Recorded data
⁂
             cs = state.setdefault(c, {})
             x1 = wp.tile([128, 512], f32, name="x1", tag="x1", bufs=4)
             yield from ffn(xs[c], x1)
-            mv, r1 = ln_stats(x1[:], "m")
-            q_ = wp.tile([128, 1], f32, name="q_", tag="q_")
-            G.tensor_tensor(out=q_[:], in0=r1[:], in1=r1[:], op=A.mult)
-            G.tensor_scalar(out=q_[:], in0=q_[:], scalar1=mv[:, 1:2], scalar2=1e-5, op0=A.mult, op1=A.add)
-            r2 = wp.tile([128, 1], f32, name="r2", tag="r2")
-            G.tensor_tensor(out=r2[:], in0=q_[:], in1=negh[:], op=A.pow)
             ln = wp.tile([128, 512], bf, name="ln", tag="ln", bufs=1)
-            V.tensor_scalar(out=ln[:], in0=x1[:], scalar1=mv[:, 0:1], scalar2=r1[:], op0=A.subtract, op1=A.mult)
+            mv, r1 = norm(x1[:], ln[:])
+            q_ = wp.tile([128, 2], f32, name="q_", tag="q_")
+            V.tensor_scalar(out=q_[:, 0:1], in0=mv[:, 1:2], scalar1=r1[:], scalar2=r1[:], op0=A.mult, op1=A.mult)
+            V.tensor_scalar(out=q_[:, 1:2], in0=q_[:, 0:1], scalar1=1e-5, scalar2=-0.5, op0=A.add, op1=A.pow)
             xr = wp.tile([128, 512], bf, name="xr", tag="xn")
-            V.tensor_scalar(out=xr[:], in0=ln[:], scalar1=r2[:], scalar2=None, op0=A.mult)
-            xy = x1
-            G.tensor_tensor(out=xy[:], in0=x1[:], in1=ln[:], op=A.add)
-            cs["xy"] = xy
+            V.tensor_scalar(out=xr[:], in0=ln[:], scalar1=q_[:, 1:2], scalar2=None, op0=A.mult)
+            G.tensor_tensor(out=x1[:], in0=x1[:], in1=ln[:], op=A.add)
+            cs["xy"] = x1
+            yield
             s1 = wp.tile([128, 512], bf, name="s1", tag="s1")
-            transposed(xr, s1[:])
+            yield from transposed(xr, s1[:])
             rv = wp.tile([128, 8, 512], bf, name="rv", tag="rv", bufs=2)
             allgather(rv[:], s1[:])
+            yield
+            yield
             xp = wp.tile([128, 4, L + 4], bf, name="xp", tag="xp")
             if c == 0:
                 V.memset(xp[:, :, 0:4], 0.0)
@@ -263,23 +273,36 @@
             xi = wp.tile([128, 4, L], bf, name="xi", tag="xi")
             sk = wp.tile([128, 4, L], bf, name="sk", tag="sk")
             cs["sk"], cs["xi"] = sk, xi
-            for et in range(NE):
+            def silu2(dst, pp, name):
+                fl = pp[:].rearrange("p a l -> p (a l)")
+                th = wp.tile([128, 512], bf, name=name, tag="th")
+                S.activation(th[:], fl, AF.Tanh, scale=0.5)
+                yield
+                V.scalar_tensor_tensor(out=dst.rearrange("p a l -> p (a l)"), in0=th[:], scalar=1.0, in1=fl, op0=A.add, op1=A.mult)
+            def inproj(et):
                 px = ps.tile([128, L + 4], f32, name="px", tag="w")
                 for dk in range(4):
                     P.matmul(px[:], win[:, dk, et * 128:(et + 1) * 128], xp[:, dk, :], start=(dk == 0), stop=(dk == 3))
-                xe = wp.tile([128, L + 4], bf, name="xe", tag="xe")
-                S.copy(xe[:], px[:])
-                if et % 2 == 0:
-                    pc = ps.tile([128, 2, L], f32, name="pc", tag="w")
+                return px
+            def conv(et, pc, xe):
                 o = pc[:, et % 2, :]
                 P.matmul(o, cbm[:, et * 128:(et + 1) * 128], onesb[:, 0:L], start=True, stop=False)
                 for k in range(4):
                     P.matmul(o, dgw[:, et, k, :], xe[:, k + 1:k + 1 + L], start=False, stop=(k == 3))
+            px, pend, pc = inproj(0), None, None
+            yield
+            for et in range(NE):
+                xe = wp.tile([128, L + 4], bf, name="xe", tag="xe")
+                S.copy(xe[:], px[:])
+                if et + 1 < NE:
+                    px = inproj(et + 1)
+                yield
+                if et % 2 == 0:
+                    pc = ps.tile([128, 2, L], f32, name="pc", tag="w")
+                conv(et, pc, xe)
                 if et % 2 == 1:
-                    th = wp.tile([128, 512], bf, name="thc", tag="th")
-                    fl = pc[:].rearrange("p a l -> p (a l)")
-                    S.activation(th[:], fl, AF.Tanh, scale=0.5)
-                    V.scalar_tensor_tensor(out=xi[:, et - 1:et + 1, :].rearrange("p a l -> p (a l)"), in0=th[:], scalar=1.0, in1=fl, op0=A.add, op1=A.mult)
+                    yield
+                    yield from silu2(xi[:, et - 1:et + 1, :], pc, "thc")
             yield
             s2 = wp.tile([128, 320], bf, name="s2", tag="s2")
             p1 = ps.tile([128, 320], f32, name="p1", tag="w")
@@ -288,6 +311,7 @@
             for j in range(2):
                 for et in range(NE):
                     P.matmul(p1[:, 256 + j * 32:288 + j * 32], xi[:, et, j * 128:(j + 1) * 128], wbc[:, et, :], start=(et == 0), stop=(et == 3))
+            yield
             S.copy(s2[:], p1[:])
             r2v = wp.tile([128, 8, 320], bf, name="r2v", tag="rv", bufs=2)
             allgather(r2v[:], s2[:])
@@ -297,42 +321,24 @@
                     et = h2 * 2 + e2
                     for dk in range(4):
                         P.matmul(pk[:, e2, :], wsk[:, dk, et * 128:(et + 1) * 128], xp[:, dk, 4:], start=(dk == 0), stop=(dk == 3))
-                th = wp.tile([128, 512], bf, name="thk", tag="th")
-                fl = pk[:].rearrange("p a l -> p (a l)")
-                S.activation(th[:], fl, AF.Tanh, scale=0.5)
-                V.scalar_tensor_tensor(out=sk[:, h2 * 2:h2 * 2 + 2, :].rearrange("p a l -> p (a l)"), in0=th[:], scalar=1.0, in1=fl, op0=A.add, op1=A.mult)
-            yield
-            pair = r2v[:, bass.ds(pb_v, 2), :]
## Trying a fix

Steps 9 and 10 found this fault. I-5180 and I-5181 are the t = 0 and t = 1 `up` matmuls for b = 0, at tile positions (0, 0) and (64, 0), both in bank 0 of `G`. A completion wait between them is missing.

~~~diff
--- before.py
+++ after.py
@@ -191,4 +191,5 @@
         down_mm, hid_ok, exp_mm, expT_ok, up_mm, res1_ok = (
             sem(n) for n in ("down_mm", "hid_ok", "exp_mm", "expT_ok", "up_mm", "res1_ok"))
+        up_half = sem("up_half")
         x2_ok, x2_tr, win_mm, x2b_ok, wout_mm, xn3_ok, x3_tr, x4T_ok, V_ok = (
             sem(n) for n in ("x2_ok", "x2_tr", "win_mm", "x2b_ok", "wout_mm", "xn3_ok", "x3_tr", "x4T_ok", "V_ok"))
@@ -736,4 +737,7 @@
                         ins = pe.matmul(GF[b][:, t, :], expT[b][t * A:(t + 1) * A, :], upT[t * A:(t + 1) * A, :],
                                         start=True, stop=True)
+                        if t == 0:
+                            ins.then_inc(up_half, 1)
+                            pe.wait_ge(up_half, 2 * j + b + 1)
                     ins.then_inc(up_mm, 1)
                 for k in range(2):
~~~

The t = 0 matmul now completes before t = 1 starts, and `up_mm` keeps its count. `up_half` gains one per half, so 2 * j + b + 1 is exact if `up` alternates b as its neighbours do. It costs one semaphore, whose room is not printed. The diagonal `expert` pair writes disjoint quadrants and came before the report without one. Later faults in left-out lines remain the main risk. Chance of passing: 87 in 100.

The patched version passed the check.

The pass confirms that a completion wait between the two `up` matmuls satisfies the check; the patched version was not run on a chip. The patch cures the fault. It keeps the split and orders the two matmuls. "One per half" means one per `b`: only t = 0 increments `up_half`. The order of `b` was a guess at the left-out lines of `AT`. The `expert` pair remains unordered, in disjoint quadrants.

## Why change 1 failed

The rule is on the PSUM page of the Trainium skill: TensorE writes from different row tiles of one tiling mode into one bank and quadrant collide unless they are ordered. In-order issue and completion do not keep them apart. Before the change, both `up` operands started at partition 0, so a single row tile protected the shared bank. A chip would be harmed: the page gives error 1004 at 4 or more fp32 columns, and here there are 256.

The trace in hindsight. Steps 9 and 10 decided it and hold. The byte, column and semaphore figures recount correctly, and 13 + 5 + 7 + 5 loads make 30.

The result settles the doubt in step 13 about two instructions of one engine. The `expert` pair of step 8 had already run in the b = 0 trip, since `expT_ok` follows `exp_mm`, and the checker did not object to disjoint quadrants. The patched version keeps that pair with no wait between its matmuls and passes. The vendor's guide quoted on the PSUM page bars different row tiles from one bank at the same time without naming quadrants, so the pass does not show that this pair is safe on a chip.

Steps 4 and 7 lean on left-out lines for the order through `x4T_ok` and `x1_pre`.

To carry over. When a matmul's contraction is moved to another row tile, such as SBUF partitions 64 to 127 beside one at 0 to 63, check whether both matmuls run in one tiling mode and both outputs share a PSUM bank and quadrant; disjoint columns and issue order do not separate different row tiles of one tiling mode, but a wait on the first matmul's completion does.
⁂
■ **Problem description**
The answer must hold only the lines from the first line of the data through the line bearing "in0=r1[:], in1=r1[:], op=A.mult)", returned exactly.

■ **Exercise answer**
             cs = state.setdefault(c, {})
             x1 = wp.tile([128, 512], f32, name="x1", tag="x1", bufs=4)
             yield from ffn(xs[c], x1)
-            mv, r1 = ln_stats(x1[:], "m")
-            q_ = wp.tile([128, 1], f32, name="q_", tag="q_")
-            G.tensor_tensor(out=q_[:], in0=r1[:], in1=r1[:], op=A.mult)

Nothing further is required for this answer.